> **WORK ORDER**
Return each line of the entries that holds the string "ident".

> **MATERIAL TO PROCESS**
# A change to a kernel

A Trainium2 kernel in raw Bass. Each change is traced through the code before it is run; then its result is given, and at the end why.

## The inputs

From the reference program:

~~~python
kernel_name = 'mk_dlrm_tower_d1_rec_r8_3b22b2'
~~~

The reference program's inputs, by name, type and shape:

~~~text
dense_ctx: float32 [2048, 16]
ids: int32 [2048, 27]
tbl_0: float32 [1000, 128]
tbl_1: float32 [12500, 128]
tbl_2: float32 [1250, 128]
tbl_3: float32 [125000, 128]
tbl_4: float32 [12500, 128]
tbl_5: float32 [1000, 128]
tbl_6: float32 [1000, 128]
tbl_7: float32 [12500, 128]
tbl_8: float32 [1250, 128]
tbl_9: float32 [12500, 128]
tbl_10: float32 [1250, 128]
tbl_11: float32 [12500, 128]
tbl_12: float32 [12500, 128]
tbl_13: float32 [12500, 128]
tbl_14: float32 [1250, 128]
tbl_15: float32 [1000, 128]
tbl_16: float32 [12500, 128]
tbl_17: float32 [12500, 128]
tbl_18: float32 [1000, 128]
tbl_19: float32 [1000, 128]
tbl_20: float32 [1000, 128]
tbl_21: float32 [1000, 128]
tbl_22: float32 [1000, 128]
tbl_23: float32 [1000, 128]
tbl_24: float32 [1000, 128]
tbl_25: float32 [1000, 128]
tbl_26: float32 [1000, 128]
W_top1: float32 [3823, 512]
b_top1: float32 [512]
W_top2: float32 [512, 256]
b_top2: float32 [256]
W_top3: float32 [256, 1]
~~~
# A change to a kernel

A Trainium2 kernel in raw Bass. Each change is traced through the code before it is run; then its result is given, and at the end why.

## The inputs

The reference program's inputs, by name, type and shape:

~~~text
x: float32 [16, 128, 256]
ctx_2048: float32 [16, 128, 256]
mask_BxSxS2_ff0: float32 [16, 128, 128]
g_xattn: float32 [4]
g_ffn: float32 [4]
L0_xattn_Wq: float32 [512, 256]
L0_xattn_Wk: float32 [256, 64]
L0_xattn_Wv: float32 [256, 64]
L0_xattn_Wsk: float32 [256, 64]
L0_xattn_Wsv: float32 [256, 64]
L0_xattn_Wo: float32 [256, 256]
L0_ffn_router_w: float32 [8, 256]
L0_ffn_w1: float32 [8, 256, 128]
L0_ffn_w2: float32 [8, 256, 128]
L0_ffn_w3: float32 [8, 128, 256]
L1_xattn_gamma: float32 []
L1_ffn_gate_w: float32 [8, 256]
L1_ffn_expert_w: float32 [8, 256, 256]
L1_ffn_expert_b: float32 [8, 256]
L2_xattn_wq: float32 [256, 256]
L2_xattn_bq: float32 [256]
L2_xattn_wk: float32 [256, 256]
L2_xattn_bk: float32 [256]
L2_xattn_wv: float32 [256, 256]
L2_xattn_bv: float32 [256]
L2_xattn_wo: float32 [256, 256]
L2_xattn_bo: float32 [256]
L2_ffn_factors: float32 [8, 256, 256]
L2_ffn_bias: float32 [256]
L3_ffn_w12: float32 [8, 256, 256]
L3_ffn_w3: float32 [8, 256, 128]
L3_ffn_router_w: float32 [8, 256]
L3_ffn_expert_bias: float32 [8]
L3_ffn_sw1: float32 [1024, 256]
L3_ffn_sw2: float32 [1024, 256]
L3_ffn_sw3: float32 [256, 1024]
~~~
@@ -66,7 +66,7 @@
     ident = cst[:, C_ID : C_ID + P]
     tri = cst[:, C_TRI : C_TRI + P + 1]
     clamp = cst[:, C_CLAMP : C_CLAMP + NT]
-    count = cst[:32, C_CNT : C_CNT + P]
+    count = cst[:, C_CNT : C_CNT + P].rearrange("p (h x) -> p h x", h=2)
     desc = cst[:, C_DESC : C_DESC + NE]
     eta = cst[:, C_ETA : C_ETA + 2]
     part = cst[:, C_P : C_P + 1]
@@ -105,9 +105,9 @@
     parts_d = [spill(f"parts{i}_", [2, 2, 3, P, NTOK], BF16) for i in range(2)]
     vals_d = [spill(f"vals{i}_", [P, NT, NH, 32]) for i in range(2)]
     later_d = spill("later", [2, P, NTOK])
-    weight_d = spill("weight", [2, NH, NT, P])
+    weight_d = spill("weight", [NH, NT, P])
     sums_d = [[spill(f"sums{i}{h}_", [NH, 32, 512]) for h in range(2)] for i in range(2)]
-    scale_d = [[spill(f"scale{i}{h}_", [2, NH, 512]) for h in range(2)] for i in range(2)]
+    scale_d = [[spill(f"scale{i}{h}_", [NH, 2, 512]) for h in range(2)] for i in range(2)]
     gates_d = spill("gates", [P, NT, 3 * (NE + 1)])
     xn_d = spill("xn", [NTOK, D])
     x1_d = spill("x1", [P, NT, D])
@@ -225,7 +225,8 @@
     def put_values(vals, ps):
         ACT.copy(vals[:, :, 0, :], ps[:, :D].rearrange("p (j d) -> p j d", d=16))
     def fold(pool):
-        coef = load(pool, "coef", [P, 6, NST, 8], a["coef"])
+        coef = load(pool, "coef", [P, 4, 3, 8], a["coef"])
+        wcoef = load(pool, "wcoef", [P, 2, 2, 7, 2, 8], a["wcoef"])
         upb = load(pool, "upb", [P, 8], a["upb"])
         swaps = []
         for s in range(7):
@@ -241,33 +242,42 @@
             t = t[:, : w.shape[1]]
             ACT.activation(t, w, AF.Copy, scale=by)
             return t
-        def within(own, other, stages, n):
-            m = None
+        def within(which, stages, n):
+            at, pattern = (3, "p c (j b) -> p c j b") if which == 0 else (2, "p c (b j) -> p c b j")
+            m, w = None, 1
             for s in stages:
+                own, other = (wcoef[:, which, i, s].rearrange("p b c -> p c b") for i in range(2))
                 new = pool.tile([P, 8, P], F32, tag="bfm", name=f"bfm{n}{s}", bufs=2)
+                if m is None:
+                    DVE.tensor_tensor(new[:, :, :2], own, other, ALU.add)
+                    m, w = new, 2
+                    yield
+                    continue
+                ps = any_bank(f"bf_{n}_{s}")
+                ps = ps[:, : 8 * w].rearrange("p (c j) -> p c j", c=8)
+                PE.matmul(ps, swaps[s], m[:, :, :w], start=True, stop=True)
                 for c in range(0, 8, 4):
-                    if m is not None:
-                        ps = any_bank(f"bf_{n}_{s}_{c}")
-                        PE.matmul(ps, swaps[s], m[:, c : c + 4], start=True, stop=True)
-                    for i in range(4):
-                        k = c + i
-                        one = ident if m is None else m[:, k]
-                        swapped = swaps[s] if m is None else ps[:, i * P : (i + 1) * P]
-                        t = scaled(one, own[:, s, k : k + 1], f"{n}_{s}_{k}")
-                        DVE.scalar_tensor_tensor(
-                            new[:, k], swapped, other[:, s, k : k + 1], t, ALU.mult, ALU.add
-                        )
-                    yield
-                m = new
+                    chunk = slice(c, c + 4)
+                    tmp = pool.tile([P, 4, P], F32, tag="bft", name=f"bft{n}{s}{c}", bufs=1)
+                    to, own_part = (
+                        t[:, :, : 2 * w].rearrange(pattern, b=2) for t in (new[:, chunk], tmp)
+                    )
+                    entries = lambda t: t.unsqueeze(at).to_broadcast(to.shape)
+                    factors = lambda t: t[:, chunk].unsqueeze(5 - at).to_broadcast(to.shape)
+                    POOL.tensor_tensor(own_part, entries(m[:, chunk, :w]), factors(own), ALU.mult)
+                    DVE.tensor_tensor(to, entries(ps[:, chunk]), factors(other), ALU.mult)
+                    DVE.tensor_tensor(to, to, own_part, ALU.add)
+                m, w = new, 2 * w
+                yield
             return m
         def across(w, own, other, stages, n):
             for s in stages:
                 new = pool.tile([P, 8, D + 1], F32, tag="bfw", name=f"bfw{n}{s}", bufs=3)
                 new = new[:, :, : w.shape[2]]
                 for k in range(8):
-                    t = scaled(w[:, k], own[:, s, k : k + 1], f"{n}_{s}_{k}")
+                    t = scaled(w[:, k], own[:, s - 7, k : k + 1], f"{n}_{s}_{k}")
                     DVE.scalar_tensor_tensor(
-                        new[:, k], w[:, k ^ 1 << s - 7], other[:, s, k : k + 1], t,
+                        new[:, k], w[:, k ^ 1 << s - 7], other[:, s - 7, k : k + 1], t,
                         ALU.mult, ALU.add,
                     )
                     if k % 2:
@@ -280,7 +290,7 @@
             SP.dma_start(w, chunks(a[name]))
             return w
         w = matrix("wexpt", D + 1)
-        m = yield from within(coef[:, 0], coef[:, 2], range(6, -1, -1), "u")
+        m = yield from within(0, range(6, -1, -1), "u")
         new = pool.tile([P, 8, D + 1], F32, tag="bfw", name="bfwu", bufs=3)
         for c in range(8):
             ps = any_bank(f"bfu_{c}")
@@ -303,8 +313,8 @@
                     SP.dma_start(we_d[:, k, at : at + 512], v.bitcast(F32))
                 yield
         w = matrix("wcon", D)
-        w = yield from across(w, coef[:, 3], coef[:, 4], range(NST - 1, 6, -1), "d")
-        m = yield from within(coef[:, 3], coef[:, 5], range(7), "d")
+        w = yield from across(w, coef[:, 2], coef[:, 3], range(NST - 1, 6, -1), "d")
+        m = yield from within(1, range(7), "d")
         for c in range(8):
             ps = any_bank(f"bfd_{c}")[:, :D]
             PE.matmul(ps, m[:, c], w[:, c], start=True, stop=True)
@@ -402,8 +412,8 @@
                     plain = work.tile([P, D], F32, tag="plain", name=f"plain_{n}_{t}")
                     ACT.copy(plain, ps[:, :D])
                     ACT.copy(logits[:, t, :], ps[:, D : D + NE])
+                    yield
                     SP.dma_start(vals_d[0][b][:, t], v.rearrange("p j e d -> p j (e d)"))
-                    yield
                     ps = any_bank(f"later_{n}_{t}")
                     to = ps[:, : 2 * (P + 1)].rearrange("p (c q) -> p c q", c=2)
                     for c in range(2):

> **THE ANSWER**
     ident = cst[:, C_ID : C_ID + P]
-                        one = ident if m is None else m[:, k]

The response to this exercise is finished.